After visits to five PCTs which commission out-of-hours care from Take Care Now, the watchdog found trusts were failing to consistently and routinely look at the quality of care provided.
And variations between trusts in how the services are monitored suggest it could be a nationwide problem, it said.
PCTs must look far more closely at details like the quality of clinical decisions, the efficiency of call handling, the number of unfilled shifts and the proportion of shifts covered by non-local doctors, the watchdog warned.
'Scratching the surface'
CQC chief executive Cynthia Bower said: "Our visits to the five trusts that commission Take Care Now's services showed they are only scratching the surface in terms of how they are routinely monitoring the quality of out-of-hours services.
"Although we are still in the early stages of our enquiries, we believe this may point towards a national problem."
Take Care Now has since withdrawn 100mg doses of diamorphine to prevent the same mistake happening again, the CQC found.
But it warned there were still issues with staffing problems and medicines management procedures.
David Cocks, chief executive of Take Care Now, said he welcomed the interim progress report and it would continue to work with the CQC in its investigation.
It is not the first time concerns have been raised about evening and weekend cover.
In 2007, a report into the death of journalist Penny Campbell found serious flaws in the out-of-hours system, which led to her dying of multiple organ failure after consulting eight doctors over four days.
An investigation criticised the actions of one private company, Camidoc, but also concluded there were weaknesses that needed to be addressed nationally.
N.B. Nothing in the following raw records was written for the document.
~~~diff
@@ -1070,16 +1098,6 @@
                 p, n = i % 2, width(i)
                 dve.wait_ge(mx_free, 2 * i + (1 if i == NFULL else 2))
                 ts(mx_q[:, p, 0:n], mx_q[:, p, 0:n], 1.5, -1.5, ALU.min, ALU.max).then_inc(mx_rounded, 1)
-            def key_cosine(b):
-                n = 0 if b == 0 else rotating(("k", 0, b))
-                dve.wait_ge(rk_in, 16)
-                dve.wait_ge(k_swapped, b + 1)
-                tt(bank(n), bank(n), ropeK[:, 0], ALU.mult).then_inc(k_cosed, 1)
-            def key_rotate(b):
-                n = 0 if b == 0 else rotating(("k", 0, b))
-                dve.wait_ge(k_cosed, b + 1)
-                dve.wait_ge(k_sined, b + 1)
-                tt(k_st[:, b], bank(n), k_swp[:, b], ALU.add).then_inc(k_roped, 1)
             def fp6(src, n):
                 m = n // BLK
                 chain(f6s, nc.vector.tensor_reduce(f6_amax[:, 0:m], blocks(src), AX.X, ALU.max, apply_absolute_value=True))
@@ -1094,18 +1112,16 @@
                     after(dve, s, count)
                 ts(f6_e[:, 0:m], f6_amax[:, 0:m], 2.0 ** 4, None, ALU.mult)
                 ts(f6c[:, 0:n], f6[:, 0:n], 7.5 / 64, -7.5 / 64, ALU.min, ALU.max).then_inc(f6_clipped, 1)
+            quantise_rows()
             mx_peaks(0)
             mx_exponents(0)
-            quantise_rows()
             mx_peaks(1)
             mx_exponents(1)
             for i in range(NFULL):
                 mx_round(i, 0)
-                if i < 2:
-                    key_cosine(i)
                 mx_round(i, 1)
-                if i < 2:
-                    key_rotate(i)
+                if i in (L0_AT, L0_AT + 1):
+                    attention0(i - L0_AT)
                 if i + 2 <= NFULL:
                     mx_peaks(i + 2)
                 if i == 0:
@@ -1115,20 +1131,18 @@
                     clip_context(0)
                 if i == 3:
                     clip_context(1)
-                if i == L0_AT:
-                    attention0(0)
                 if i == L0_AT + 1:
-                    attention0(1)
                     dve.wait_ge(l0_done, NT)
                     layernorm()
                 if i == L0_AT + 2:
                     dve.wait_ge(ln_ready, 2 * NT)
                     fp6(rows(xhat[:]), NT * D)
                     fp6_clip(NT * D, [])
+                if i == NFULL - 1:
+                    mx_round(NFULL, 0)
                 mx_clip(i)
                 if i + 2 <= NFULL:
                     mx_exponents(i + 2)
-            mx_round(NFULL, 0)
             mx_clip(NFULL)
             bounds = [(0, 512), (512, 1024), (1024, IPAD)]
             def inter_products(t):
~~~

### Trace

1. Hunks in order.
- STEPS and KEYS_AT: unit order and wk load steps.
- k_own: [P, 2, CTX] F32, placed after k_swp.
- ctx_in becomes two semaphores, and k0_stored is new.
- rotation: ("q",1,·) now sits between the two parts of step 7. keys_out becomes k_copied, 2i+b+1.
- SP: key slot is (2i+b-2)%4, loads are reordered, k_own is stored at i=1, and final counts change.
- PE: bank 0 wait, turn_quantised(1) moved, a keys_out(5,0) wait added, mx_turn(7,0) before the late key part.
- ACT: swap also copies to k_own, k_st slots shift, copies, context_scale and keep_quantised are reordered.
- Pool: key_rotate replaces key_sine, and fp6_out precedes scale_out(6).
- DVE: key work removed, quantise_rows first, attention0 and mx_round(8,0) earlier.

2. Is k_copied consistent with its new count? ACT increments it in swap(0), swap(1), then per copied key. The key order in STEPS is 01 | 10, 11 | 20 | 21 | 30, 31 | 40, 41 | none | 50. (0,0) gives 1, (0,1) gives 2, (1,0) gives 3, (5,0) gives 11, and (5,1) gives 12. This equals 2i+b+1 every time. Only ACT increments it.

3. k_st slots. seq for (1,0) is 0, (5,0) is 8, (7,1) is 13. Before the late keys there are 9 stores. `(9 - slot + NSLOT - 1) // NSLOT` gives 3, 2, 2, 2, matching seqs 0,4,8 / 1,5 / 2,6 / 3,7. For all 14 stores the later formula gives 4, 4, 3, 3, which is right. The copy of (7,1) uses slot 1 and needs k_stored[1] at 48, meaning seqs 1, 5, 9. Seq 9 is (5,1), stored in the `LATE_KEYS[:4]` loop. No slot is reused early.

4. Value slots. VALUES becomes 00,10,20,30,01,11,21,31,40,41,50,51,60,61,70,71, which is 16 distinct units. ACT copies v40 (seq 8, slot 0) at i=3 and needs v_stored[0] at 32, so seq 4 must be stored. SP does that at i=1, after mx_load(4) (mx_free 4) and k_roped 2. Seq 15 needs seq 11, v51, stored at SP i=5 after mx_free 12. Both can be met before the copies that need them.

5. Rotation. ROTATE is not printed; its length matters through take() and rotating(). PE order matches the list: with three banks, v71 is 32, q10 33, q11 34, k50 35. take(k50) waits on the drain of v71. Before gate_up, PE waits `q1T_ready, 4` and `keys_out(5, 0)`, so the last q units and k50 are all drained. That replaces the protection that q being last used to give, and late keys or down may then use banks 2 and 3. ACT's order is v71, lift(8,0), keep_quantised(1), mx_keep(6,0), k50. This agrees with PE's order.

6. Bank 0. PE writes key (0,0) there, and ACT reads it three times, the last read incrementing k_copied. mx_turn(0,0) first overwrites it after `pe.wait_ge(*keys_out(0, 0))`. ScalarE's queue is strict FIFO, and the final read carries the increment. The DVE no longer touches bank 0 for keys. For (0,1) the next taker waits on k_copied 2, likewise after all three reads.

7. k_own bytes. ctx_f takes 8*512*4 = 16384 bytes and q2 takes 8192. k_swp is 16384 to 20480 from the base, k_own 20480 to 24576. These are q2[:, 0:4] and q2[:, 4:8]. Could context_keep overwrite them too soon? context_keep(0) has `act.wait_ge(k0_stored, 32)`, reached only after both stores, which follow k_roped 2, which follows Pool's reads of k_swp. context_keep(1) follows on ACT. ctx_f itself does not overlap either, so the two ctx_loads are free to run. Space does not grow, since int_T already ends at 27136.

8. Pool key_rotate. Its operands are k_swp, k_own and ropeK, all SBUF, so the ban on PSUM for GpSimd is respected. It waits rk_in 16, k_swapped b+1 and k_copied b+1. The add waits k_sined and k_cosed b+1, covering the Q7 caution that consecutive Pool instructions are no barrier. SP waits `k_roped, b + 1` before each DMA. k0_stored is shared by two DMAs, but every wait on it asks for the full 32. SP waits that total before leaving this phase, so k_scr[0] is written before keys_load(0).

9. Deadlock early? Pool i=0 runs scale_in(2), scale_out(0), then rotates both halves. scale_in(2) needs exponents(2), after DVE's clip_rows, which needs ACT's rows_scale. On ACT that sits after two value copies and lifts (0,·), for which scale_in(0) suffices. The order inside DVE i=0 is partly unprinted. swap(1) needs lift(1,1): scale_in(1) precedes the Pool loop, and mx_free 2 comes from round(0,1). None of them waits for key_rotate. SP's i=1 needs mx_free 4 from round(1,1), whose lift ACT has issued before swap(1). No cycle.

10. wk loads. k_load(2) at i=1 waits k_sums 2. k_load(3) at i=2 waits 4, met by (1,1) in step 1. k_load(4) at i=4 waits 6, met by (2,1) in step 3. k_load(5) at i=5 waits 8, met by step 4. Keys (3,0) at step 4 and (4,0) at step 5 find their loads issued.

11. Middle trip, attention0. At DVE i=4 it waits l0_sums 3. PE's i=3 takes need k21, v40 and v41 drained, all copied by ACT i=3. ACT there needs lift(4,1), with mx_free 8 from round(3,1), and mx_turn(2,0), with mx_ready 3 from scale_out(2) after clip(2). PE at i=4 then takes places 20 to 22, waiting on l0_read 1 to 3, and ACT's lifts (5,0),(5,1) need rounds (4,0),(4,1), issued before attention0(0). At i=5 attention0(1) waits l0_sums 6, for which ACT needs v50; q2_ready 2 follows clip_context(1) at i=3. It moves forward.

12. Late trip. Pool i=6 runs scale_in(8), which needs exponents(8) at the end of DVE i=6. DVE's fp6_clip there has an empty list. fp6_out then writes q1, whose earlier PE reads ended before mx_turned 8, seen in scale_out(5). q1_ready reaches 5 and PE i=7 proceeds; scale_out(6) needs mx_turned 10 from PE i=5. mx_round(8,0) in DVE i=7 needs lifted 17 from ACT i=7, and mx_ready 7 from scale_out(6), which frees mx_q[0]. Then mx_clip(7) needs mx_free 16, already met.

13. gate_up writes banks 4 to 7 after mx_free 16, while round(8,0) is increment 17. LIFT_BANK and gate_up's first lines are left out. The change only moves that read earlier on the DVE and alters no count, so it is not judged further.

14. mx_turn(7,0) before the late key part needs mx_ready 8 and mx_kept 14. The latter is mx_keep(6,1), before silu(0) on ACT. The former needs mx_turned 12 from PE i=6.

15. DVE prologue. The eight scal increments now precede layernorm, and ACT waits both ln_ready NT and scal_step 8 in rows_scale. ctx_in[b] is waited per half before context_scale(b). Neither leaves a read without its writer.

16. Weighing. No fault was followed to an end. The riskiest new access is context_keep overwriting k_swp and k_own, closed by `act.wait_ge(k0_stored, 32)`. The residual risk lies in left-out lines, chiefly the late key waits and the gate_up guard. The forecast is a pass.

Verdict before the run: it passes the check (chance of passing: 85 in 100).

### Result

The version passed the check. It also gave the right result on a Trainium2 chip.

Health minister Mike O'Brien said: "Patient safety is paramount and PCTs have a clear legal responsibility to provide safe, high quality out-of-hours care and are required to have in place robust performance management arrangements to ensure their out-of-hours services are delivering against contractual requirements.
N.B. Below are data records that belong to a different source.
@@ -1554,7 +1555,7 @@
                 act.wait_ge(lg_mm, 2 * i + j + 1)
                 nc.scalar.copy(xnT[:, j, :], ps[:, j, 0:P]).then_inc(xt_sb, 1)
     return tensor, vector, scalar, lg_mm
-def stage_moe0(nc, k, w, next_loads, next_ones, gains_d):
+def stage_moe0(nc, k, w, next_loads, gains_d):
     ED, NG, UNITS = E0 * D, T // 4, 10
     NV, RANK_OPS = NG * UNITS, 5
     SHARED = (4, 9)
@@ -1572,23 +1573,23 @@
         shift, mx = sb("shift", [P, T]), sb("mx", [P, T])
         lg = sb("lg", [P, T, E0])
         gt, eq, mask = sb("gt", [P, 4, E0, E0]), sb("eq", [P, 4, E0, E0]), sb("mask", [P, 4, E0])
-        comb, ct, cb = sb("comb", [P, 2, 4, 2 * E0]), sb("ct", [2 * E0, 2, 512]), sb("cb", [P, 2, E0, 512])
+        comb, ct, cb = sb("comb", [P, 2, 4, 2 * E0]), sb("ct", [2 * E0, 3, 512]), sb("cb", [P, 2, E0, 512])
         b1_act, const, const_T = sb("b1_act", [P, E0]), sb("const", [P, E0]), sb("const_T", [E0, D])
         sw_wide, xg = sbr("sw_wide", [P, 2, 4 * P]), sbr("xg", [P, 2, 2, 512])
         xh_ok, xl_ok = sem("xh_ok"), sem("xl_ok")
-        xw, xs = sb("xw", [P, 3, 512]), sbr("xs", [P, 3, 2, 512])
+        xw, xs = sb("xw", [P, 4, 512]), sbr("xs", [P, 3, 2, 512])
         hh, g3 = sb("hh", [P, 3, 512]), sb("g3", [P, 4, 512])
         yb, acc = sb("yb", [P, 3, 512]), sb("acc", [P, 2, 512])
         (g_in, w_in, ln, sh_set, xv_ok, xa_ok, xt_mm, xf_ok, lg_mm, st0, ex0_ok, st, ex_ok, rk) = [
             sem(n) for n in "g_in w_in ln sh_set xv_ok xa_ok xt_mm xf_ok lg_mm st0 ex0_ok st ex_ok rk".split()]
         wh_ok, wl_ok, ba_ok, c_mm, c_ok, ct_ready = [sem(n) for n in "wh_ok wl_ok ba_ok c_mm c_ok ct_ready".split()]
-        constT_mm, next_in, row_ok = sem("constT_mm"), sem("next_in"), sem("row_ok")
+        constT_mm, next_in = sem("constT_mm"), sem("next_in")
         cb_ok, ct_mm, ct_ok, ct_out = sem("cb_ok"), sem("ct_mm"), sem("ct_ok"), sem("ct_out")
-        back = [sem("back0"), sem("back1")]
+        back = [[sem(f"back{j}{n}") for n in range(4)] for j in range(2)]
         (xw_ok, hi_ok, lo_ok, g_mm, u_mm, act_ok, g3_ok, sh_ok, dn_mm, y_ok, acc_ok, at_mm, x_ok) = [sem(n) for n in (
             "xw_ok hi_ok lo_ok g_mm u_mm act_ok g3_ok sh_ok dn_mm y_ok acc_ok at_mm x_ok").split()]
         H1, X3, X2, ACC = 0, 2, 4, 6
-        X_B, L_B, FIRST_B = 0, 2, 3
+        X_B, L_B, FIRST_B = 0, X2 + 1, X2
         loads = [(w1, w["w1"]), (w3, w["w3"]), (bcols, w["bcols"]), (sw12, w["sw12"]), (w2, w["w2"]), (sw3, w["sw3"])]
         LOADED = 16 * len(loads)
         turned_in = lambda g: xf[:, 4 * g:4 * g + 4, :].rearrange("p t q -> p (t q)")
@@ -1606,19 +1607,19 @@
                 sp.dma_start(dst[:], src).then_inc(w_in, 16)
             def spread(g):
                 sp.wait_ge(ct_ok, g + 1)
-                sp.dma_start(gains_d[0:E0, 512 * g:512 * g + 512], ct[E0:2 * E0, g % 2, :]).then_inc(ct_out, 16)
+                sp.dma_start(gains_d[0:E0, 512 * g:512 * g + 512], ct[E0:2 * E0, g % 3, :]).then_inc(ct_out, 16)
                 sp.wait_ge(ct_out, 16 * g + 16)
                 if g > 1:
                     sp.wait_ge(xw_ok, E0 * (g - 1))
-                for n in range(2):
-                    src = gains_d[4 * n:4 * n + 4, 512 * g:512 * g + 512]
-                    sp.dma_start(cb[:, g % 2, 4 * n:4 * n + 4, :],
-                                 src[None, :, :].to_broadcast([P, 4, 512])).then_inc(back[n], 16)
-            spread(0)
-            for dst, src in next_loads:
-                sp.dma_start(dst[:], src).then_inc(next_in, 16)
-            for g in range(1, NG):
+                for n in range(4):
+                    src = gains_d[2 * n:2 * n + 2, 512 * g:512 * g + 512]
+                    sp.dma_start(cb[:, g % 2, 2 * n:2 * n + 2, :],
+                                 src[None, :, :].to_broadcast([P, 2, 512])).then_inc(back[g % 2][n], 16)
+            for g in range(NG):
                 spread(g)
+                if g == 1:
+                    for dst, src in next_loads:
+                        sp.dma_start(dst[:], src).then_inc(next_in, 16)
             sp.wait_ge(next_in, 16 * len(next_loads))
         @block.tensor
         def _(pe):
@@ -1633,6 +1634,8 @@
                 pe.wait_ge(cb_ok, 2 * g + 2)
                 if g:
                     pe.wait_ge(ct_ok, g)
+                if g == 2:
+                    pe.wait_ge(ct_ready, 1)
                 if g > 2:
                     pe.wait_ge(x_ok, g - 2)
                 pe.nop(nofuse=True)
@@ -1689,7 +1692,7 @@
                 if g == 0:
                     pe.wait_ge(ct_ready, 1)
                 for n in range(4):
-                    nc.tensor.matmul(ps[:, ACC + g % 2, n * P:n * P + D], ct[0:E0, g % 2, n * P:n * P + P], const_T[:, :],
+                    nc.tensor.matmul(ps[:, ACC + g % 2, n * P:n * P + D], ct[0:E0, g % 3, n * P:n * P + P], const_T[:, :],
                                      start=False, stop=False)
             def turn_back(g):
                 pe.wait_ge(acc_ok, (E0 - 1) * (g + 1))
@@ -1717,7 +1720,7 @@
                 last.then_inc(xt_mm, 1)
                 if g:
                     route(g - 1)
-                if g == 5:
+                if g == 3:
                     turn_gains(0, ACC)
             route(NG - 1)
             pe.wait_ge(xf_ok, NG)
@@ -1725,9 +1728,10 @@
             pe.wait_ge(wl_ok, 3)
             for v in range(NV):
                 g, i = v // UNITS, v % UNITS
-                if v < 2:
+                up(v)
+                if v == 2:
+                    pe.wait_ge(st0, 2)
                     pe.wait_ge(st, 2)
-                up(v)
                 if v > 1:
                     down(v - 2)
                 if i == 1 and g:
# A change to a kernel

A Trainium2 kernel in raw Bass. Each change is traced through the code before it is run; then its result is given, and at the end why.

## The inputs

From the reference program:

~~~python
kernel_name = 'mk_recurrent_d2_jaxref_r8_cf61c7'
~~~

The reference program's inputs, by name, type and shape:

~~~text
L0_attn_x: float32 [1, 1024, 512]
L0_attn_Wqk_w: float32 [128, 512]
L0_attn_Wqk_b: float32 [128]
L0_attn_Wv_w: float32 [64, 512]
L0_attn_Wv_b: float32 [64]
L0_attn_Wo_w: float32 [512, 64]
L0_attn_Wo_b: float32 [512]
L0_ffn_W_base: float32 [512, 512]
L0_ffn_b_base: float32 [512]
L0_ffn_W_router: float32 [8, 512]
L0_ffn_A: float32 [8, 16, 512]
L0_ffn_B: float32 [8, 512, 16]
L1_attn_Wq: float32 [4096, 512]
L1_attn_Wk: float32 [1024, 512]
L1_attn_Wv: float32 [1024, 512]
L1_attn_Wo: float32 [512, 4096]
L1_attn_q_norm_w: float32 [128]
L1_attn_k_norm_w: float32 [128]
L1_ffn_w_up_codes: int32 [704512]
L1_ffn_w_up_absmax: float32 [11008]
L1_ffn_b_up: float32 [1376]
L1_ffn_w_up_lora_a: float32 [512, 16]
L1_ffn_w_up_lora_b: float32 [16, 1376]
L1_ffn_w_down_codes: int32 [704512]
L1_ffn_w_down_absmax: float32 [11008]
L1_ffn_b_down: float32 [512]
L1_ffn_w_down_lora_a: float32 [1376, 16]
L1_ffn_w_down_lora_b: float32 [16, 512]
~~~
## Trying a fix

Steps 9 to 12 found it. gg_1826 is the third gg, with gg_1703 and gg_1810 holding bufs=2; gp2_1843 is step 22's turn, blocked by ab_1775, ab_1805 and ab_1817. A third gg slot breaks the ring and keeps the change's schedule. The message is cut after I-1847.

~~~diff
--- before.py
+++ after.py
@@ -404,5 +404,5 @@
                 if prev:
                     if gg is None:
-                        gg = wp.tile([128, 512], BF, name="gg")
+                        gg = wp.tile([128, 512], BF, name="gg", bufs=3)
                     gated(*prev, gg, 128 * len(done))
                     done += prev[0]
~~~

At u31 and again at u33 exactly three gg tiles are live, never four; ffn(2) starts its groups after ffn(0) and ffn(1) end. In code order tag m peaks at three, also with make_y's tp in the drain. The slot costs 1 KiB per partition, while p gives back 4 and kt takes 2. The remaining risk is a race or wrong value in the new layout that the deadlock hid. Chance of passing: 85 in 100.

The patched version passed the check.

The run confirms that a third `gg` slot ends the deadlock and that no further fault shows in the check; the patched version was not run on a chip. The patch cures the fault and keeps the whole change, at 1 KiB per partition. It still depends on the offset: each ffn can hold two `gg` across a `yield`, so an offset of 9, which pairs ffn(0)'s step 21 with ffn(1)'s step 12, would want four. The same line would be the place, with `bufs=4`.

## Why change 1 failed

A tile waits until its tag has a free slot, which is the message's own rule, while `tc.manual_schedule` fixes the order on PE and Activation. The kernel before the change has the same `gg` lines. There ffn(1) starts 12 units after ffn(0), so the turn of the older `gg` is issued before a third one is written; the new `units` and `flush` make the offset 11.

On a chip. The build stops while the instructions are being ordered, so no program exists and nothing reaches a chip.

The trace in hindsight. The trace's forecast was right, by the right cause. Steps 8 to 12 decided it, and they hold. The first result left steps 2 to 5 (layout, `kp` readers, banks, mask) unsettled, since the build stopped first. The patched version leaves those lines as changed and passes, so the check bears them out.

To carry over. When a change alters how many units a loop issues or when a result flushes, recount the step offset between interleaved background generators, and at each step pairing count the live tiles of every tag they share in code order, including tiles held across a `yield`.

"A failure to do so can result in investigation by the independent regulator and enforcement action by primary care trusts where providers are not meeting their contractual obligations."
Accountability call
Dr Laurence Buckman, chairman of the BMA's GPs Committee, said PCTs had a duty to ensure doctors were properly trained and that recruitment procedures were robust enough to ensure patient safety.
But he added many have been "too keen to cut costs at the expense of investing in a quality out-of-hours service".
Katherine Murphy, director of the Patients Association said the recommendations from the CQC were important but should not be necessary.
"Why do NHS managers need to be told that they should ensure out-of-hours care is safe?
"Where is the accountability for the managers that use taxpayers' money to employ unsuitable doctors, or pay agencies that do the same thing?"
David Stout, director of the Primary Care Trust Network, said: "All PCT boards should ensure their PCT have robust mechanisms in place to scrutinise the quality of out-of-hours care, with input from local clinicians."
The final report from the CQC is due early in 2010.